X said it will temporarily demonetize accounts that share AI-generated war footage without a label. The decision comes days after the US and Israel launched airstrikes in Iran and AI-slop war footage flooded social media timelines across the internet.
“Today we are revising our Creator Revenue Sharing policies to maintain authenticity of content on Timeline and prevent manipulation of the program. During times of war, it is critical that people have access to authentic information on the ground. With today’s AI technologies, it is trivial to create content that can mislead people,” Nikita Bier, X’s head of product, said in a post on X.
Many of the AI-generated videos currently on X purport to show Iranian ballistic missiles hitting sites in Israel. One video shared thousands of times on X showed missiles slamming into the ground near the Dome of the Rock in Jerusalem while a computer generated voice said “Oh my god, hear they come.” X users community noted the video, but the account that shared it has a Bluecheck and is eligible for a financial payout for engagement as part of X’s content creator program.
Up to now, the Iranians have been deliberately firing their older missiles and drones, using them as expendable bait to drain US and Israeli air defenses.
That strategy clearly worked.Now they’re escalating, rolling out their more advanced ballistic missiles and drones.
So… pic.twitter.com/0w1RiT0guC
— Richard (@ricwe123) March 3, 2026
Tel Aviv, stripped of illusion, as you have never witnessed it. pic.twitter.com/HE3ckjBMti
— Abdulruhman Ismail (@a_abdulruhman) March 3, 2026
Bier said today that X will stop people from making money on unlabeled AI war footage, but won’t stop accounts from sharing it.
“Starting now, users who post AI-generated videos of an armed conflict—without adding a disclosure that it was made with AI—will be suspended from Creator Revenue Sharing for 90 days. Subsequent violations will result in a permanent suspension from the program,” he added. “This will be flagged to us by any post with a Community Note or if the content contains meta data (or other signals) from generative AI tools. We will continue to refine our policies and product to ensure X can be trusted during these critical moments.”
Today we are revising our Creator Revenue Sharing policies to maintain authenticity of content on Timeline and prevent manipulation of the program.

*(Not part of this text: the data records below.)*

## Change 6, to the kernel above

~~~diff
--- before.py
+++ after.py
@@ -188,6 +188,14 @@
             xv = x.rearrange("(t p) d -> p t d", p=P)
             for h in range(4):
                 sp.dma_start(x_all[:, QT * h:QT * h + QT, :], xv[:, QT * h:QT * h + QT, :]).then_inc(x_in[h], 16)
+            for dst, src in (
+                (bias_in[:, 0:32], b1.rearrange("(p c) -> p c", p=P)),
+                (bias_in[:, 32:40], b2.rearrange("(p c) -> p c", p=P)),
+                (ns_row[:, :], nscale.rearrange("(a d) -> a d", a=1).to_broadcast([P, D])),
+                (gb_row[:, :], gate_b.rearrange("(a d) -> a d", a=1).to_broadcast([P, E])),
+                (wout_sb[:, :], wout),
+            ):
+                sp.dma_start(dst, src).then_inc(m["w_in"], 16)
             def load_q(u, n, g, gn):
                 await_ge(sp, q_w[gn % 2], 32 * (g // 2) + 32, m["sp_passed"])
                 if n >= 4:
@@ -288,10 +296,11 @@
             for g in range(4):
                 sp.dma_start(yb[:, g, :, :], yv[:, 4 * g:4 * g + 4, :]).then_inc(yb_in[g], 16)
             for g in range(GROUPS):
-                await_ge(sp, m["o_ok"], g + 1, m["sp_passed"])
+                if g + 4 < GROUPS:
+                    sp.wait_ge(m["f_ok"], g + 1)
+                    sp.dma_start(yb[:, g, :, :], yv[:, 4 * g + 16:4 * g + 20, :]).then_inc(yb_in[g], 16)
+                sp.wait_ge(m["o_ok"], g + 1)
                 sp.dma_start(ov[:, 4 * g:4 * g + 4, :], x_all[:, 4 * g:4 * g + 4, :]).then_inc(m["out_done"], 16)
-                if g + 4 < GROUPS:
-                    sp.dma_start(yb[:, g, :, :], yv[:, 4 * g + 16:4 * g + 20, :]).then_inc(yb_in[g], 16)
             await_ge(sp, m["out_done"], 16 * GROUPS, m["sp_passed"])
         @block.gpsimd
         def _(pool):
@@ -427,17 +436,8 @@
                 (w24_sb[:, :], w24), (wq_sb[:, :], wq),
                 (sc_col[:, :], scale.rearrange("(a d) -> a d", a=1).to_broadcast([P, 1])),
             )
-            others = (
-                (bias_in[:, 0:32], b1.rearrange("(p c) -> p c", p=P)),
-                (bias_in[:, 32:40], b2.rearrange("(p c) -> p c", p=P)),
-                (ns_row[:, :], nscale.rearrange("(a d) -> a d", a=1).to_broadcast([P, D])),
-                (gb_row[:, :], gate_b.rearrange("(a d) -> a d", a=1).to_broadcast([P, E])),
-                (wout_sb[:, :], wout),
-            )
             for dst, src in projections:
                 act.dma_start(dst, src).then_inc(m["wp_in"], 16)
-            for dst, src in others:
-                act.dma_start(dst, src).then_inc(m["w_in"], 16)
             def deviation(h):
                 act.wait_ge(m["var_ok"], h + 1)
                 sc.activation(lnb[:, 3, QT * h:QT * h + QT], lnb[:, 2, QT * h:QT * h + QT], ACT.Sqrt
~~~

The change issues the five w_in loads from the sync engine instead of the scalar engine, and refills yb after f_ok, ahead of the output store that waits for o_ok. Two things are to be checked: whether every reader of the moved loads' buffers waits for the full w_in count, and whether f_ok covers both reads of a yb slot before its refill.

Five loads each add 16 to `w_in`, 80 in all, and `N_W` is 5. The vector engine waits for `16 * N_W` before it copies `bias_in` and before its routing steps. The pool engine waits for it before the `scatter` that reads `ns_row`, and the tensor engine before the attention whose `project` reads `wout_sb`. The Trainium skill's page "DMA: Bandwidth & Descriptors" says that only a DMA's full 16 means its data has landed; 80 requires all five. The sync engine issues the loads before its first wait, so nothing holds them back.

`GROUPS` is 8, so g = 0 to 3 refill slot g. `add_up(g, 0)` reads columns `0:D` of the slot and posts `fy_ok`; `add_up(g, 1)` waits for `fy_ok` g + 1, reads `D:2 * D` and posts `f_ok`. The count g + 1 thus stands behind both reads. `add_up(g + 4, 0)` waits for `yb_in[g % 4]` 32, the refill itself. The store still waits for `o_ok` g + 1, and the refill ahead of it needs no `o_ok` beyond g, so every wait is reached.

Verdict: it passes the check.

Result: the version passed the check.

During times of war, it is critical that people have access to authentic information on the ground. With today’s AI technologies,…
— Nikita Bier (@nikitabier) March 3, 2026
Fake war footage shared on social media isn’t a new problem. For several years every new conflict would be met with a flood of fake videos. Old war footage passed off as coming from the current war was popular, but so was recordings of video games run through filters to make it look low-resolution. The same three clips from milsim video game Arma 3 were shared at the outbreak of every new conflict for a decade. The Government of Pakistan even shared Arma 3 footage once in a post that’s still live on X.
What is new is the proliferation of easy to use AI video-generation tools. AI image and video generation has come a long way in the past few years and it’s trivially easy to remove the watermark that’s supposed to distinguish them from the real thing. X’s verification system—which rewards accounts for engagement—has also created incentives for Bluecheck accounts to publish fast, verify later (if ever), and rake in the cash. So in the hours and days after the war with Iran began, fake footage of airstrikes and conflict spread on X.
The way X is handling the problem gives the game away. According to Bier, the site will rely on the community to police itself and the punishment is a 90 day suspension not from the site but from the monetization program.